The Messalonskee girls lacrosse team celebrates after it defeated Massabesic 7-6 in the Class A state final on June 18, 2016, at Fitzpatrick Stadium in Portland. Kennebec Journal photo by Joe Phelan

“I just remember being so nervous,” Turner added. “We were like, ‘Oh my goodness, this is our chance.’ We were great. Me and Lydia Dexter, we always had each other’s back where we’d just look at each other and be like ‘We got this.’ That was all we did, we looked at each other and went ‘We’re going to do it.'”

Early on, it didn’t look like the Eagles had it. Massabesic jumped out to an early 4-0 lead, before Pickett and Dexter scored to cut the deficit to 4-2 at halftime. Down 6-3 with just over 12 minutes remaining in regulation, the Eagles found an extra gear, along with two goals from Dexter and a score from Turner, to tie the game 6-6 and send it into overtime.

With less than two minutes remaining in overtime, St. Pierre found an opening in the Massabesic defense. Turner was able to hit her with a pass, which St.
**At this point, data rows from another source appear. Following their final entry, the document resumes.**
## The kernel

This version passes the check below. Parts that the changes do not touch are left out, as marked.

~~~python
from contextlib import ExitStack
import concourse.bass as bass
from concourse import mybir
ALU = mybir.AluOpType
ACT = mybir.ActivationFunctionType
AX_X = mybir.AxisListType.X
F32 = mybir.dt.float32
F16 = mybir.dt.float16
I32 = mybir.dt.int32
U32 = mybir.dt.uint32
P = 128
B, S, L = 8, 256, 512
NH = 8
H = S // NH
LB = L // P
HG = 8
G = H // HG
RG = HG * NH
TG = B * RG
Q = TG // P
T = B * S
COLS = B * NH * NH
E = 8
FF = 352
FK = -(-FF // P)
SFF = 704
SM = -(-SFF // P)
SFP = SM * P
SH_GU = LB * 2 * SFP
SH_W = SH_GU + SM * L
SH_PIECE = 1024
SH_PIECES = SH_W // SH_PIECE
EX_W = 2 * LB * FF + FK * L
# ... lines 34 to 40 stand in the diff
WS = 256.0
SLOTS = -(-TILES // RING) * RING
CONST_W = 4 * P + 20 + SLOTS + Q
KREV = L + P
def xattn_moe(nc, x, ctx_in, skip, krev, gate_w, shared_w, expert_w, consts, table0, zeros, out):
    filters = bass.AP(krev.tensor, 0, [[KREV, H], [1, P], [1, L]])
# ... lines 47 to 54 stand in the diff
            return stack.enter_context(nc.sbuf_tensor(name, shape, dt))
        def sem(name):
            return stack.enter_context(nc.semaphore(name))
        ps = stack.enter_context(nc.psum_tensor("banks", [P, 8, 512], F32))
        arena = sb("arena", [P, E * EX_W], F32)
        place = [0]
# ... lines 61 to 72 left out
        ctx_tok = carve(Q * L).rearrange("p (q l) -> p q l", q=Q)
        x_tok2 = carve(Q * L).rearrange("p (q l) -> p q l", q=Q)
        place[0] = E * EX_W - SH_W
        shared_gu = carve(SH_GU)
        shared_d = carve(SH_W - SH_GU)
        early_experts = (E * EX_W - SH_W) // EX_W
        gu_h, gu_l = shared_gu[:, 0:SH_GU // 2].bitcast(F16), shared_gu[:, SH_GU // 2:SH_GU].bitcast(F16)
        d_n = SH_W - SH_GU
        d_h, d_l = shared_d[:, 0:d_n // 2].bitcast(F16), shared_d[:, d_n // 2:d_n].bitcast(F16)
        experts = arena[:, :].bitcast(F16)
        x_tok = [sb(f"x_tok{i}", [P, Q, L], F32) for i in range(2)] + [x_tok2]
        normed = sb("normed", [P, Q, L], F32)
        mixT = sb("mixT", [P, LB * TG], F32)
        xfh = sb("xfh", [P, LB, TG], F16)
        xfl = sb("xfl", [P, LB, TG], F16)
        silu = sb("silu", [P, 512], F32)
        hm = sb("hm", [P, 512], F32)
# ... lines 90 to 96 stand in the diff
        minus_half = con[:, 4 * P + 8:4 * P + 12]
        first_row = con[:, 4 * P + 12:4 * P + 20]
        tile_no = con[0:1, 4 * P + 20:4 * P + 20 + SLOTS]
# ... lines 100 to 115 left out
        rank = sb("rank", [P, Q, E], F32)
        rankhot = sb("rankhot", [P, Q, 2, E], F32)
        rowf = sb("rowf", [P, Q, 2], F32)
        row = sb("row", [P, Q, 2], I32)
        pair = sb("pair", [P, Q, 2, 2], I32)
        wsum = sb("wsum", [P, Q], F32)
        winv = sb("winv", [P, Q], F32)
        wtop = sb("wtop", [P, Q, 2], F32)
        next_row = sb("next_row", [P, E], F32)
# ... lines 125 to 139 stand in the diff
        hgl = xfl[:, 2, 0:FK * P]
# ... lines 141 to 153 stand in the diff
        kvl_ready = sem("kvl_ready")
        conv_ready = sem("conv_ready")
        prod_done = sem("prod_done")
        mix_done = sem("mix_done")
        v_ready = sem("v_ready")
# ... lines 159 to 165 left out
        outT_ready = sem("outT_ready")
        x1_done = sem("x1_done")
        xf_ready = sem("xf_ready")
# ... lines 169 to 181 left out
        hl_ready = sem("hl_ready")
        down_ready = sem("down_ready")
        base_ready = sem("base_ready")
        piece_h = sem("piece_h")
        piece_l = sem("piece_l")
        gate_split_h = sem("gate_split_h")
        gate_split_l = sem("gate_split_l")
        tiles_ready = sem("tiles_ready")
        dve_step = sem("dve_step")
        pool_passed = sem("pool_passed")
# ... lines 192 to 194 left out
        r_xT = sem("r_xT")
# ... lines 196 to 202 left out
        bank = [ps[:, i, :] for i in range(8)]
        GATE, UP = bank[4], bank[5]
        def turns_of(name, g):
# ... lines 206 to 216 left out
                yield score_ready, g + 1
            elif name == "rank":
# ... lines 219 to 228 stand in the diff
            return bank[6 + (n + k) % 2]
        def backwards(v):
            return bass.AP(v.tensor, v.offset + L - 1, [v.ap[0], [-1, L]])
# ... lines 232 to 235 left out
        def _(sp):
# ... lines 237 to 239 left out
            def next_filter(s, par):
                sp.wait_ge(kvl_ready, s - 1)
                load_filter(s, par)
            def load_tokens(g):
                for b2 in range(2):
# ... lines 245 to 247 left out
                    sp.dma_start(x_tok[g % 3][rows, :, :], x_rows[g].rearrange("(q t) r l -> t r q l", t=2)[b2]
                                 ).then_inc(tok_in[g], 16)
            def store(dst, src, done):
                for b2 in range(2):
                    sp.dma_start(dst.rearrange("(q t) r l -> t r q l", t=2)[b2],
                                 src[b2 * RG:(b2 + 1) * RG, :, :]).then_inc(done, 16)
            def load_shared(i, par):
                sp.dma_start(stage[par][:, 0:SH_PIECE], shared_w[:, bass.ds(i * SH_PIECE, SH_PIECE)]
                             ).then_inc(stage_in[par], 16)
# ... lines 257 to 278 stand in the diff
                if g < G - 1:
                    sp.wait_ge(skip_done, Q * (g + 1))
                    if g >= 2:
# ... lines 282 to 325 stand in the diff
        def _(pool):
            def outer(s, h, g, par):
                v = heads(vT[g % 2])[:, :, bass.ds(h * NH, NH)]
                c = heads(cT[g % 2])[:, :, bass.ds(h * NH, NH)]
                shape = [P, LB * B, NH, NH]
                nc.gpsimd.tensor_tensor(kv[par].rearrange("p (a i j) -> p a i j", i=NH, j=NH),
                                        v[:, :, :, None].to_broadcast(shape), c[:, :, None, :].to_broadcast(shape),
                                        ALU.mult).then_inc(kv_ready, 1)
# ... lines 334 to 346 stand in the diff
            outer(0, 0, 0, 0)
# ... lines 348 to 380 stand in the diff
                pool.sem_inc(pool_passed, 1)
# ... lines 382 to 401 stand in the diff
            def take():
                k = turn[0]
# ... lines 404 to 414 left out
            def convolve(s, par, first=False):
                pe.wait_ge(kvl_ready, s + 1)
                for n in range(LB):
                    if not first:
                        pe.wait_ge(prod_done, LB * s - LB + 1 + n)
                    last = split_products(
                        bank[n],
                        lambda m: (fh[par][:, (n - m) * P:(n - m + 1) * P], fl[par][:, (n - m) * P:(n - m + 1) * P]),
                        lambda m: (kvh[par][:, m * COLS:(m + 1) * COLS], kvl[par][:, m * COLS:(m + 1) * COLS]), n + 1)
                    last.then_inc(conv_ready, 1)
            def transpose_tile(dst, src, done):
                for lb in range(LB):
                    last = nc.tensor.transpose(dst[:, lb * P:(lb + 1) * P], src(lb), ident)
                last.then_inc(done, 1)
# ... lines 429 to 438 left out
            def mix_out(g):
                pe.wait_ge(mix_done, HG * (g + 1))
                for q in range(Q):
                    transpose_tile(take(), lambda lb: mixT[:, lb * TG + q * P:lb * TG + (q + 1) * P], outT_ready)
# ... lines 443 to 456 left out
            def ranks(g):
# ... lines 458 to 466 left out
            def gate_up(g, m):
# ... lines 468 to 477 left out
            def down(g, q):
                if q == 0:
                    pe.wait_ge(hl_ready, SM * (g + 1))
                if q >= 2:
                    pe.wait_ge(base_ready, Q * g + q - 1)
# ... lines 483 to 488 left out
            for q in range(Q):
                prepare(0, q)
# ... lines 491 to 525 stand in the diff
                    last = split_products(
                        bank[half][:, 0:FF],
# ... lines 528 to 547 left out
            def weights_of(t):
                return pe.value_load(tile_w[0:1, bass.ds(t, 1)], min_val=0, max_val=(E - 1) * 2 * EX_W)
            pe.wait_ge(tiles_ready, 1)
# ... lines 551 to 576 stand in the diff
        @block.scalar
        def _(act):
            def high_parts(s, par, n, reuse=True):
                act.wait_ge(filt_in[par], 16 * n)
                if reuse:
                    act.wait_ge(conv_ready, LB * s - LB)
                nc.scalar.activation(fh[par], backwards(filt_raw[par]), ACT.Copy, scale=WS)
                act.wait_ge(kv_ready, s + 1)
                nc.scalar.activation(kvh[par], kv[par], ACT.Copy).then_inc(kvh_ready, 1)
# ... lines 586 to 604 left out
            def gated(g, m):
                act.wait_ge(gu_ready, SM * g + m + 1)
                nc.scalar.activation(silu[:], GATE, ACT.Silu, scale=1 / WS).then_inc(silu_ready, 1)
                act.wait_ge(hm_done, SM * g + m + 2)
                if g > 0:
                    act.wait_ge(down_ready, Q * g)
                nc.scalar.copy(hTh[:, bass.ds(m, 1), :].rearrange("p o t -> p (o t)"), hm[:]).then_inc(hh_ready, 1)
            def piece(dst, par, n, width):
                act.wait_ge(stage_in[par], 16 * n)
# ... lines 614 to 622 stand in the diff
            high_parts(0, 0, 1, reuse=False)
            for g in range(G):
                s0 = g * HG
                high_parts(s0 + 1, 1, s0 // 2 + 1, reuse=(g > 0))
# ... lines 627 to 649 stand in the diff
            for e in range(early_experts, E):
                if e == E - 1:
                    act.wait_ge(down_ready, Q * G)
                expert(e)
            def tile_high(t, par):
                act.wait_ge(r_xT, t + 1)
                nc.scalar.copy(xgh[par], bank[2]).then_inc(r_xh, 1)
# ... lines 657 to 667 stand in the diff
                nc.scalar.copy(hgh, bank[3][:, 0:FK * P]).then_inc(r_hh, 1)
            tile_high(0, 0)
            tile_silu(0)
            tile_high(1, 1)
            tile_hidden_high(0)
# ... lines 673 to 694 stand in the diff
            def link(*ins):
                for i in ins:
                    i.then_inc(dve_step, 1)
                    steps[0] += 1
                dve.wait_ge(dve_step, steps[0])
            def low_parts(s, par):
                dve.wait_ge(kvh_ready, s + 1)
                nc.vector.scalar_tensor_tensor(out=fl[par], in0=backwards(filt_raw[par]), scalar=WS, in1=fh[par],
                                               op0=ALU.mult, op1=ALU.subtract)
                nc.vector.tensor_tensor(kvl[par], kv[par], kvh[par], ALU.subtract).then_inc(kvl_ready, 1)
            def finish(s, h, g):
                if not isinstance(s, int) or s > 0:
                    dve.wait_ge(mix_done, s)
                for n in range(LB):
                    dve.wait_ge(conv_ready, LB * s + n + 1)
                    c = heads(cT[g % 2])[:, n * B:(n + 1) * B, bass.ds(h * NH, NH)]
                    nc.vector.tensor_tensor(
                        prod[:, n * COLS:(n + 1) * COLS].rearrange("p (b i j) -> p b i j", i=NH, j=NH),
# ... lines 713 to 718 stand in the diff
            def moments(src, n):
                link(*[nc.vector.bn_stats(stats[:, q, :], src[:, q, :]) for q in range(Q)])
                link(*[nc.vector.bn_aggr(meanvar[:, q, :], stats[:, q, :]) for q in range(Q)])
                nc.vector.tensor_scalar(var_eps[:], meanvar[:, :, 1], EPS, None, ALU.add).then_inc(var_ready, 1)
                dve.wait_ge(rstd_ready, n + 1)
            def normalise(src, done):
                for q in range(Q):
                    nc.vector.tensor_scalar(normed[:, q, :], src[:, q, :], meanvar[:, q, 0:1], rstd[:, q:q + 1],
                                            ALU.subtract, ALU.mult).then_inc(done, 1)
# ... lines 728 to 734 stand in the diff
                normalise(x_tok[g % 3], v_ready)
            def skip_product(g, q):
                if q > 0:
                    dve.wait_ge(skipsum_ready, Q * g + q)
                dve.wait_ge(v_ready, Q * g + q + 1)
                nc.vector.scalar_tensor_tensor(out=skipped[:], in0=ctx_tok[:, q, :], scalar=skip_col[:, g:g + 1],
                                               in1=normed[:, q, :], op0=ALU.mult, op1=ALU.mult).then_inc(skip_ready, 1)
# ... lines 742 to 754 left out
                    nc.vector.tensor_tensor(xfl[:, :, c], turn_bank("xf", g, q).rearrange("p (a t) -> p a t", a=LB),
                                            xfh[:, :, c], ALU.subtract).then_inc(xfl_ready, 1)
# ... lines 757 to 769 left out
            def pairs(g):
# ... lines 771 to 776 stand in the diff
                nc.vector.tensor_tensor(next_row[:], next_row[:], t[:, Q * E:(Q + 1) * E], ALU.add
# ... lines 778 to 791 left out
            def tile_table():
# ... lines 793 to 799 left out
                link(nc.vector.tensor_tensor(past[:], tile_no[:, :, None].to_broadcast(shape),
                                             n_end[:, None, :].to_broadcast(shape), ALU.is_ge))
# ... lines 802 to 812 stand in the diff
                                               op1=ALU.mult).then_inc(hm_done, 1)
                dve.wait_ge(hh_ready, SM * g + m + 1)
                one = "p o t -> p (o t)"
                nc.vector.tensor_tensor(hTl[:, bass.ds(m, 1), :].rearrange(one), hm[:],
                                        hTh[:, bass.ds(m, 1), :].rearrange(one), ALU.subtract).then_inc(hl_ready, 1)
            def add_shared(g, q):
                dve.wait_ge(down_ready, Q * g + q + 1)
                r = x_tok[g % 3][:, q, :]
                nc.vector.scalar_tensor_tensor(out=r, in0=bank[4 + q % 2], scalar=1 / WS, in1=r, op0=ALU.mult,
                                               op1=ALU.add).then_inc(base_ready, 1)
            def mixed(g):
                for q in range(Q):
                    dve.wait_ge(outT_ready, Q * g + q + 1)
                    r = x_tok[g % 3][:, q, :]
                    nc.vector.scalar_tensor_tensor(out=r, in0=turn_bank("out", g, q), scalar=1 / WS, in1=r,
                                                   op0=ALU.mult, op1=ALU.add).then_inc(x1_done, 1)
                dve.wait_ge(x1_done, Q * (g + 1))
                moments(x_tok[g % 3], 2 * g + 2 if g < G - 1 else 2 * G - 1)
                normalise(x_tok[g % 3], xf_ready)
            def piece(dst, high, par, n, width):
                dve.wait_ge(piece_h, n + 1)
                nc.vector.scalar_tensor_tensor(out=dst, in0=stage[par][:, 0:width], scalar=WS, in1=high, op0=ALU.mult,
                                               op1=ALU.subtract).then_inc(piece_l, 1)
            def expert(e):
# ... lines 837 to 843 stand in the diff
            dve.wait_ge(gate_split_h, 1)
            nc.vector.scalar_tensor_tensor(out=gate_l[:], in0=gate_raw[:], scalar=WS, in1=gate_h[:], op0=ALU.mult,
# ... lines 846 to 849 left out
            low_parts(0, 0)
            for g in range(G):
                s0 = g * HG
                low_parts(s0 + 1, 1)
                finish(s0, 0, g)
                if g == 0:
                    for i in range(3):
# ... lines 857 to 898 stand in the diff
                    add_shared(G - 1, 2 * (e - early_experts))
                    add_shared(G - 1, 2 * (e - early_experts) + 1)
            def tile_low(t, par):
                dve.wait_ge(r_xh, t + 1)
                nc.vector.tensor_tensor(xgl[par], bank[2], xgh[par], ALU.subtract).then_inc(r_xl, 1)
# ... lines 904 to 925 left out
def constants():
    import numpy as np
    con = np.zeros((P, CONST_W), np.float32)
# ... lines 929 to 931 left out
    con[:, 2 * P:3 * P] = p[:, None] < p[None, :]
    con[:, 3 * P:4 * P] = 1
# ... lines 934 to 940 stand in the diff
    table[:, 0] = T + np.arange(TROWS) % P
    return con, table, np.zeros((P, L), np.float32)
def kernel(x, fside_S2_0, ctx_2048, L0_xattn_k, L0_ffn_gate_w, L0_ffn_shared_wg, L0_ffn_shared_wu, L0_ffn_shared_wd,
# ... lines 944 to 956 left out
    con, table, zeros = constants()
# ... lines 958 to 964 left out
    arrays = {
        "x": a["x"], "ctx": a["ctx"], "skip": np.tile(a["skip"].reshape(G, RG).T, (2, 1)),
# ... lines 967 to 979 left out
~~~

Pierre sent into the net to secure the program’s first state title.

“The biggest thing in overtime was possession, and not wanting to lose possession,” St. Pierre said. “I always kind of found my spot that I always liked to hang around was behind the net, and we would kind of move around, move the ball around. I remember seeing Ally and just looking around, because (Massabesic) had such a tight defense, they had no mercy with their defense, they were on you like flies. But when I looked around and saw that I had that one moment of no one being on me, I just saw Ally and that was it.

“I think it’s funny, because literally the game before, my coach said to us not take a shot from that angle. It was almost parallel to the goal, and she said ‘Do not take a shot from this angle.'”
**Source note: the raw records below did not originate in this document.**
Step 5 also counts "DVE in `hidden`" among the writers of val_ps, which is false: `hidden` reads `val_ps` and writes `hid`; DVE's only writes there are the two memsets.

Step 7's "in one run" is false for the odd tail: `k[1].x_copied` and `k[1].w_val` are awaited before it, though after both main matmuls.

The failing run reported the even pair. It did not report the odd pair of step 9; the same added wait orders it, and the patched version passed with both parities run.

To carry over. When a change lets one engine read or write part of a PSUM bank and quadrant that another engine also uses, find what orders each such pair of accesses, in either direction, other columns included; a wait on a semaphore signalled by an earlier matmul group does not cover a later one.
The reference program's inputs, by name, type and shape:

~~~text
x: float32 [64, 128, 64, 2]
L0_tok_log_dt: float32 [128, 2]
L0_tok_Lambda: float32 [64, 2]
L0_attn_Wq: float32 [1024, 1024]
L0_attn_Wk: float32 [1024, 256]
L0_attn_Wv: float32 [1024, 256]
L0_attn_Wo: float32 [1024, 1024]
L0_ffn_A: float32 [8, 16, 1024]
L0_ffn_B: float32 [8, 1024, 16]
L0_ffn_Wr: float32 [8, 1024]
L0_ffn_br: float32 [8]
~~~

It was the only shot St. Pierre took in the game, and the final of her career.

“If I had to choose and if I had to picture beforehand the way I wanted to end it, it would probably be that way,” St. Pierre said. “I can’t really complain.”
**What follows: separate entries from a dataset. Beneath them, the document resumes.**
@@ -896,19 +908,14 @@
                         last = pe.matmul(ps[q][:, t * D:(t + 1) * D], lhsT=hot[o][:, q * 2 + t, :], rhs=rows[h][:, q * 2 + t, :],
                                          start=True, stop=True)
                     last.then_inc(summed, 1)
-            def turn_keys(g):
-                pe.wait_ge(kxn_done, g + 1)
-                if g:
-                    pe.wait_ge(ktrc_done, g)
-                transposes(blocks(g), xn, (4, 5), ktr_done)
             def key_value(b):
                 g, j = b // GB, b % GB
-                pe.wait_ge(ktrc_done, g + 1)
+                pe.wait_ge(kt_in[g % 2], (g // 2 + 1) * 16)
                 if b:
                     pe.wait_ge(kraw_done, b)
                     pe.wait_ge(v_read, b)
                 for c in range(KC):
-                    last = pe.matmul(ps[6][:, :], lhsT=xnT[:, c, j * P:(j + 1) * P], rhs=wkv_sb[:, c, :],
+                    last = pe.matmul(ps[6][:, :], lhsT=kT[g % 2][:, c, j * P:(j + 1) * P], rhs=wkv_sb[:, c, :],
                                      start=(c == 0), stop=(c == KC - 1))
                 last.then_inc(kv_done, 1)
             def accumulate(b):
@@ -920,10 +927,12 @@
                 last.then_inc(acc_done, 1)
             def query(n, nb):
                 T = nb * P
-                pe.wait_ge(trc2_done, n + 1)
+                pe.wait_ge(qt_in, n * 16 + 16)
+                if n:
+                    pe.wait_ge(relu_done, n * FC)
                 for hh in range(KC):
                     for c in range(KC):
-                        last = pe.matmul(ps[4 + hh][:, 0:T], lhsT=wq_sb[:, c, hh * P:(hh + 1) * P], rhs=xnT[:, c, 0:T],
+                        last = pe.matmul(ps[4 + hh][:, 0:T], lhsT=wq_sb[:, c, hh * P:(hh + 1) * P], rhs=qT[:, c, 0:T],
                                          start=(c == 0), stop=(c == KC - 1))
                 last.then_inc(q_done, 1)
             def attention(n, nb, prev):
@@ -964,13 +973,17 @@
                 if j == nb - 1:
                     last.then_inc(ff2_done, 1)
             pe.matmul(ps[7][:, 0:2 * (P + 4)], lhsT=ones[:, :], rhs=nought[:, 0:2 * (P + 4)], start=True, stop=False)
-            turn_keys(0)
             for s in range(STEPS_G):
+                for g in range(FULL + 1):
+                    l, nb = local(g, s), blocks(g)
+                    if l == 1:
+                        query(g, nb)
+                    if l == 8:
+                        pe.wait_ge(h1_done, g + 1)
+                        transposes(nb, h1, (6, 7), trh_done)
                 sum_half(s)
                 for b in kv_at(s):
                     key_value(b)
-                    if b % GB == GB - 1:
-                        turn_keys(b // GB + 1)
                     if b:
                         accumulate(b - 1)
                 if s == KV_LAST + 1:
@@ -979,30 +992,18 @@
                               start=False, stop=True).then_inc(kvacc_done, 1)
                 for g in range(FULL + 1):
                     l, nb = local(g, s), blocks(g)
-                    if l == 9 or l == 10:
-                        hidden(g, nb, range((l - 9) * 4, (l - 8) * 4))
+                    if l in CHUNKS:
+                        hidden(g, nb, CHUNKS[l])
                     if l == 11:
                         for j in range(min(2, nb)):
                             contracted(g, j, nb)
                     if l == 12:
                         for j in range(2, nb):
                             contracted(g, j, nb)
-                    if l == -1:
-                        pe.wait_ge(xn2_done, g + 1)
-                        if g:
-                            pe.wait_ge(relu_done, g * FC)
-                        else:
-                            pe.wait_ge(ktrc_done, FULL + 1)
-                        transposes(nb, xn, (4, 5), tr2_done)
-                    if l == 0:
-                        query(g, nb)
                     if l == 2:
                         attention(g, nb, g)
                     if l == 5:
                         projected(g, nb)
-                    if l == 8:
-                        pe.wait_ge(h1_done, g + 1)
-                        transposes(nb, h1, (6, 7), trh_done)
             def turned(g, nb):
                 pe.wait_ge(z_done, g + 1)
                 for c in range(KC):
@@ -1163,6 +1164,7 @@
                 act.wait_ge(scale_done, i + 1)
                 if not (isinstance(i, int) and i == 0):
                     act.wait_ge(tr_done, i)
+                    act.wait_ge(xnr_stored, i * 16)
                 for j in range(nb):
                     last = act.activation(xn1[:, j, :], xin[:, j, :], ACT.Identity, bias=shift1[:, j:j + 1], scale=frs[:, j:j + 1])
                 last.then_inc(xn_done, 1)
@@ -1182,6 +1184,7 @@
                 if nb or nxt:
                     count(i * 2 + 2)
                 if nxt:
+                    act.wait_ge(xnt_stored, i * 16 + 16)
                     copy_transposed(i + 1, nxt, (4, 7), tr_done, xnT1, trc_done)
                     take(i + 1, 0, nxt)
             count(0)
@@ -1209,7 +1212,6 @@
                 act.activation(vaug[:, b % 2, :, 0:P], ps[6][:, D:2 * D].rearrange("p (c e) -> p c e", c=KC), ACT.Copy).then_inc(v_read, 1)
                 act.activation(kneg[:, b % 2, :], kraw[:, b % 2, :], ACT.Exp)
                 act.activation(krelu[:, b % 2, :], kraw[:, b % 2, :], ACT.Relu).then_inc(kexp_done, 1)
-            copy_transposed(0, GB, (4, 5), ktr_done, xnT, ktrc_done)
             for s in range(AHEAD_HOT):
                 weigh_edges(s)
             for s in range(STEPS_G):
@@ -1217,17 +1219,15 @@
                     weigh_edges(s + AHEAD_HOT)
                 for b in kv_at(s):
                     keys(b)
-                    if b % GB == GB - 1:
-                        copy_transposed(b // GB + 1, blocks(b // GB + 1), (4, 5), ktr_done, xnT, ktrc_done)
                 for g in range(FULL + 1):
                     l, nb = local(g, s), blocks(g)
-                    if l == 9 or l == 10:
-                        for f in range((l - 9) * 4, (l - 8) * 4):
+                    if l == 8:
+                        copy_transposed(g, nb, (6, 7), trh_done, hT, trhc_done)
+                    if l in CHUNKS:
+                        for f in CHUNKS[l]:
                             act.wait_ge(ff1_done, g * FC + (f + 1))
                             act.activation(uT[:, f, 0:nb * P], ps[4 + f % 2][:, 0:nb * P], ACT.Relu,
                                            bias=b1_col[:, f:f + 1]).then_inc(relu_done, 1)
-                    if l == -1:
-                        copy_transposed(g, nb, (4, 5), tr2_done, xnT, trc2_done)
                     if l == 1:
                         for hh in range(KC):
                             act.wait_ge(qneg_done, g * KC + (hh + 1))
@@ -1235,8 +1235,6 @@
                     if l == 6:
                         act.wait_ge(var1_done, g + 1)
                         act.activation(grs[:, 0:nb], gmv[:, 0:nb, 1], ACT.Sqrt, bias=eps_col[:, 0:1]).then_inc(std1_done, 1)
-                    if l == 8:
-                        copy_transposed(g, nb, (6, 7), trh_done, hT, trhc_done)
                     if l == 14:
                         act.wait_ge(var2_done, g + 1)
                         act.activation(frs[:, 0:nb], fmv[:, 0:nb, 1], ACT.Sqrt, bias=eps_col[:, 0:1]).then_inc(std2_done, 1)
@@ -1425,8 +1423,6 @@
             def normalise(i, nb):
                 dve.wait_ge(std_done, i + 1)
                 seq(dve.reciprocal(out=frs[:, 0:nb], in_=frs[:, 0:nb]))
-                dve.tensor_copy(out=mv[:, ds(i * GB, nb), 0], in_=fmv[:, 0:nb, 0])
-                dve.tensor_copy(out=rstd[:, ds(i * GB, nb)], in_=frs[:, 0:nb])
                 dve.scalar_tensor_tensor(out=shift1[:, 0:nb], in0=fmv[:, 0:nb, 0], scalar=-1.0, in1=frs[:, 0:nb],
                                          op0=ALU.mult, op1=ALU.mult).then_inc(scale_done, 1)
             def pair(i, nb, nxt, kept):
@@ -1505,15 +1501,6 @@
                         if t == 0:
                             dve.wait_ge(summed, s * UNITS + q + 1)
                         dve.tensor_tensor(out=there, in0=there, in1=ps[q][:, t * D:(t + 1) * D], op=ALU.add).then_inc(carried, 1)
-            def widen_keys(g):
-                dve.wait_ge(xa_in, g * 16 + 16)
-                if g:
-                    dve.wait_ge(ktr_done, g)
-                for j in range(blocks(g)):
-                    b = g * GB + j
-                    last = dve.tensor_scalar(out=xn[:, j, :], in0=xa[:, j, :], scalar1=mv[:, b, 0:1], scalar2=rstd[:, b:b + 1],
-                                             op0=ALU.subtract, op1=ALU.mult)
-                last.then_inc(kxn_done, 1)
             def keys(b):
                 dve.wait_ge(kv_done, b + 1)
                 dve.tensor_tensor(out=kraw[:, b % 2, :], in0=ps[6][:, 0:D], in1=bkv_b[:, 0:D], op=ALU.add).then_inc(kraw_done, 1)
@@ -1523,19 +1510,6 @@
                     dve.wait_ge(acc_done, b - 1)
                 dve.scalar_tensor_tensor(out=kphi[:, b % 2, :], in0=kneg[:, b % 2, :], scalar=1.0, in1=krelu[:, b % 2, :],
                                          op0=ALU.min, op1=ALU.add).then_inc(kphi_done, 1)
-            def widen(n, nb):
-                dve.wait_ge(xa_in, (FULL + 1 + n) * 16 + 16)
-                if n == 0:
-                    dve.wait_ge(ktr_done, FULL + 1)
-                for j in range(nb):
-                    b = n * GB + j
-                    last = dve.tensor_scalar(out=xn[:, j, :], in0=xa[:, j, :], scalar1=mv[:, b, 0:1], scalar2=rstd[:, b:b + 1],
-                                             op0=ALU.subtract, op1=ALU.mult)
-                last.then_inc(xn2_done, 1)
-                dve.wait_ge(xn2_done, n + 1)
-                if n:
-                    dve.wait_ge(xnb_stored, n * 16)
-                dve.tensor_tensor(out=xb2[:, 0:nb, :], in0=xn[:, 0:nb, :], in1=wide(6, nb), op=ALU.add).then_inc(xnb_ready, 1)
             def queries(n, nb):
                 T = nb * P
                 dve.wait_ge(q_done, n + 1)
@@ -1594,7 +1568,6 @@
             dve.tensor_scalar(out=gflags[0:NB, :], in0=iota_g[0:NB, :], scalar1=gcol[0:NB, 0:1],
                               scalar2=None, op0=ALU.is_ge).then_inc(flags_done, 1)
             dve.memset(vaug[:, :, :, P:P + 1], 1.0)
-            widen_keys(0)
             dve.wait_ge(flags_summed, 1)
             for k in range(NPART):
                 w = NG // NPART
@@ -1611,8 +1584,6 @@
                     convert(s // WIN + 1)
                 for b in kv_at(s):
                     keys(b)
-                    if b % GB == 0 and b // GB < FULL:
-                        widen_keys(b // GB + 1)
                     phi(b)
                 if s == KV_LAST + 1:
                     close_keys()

“(The celebration) was magical, it was surreal, all of those cliche things that a state championship is,” Pullen added. “I think more than anything, because of those firsts, and because it was a program that I played for back in the day, where I got my start as a player. There was just so much pride in how far the program had come over the years and so much pride I had in my team of 18, fighting tooth and nail. And pride in how much heart they showed in coming from behind. The feeling that you get of ‘Wow, this team is really one of those that you’re going to remember for a long time,’ because there were so many special individuals and that cohesion as a team.”

It was also emotional for Pullen, who knew going into the game it would be her last at Messalonskee, as she had accepted a job at Falmouth.

“It was bittersweet,” said Pullen, who has gone on to win two more Class A titles (2018, 2019) with the Yachtsmen. “As much as I was so proud of them and so elated and so happy, it was so ‘Wow, did I really make a decision to leave all this behind?’ Just when they’re hitting their stride, I worked so hard over the past five years to get the program to this point. But as much as I could make it OK to leave, the thing that did was I felt like I was leaving it in (Crystal Leavitt’s) very capable hands.”

Massabesic would get its revenge the following season, topping the Eagles 13-4 in the state final. But for one magical season, a small but talented program was the best in Maine.

“We were told all season that we’re only good because we’re in the North,” Turner said. “‘The North is not as good as the South, the North is not as good as the South.’ You hear it over and over. No, that’s not right, we’re just as good as anybody else. After that game, we were so, ‘Ha, we proved you wrong.’ It felt really good.”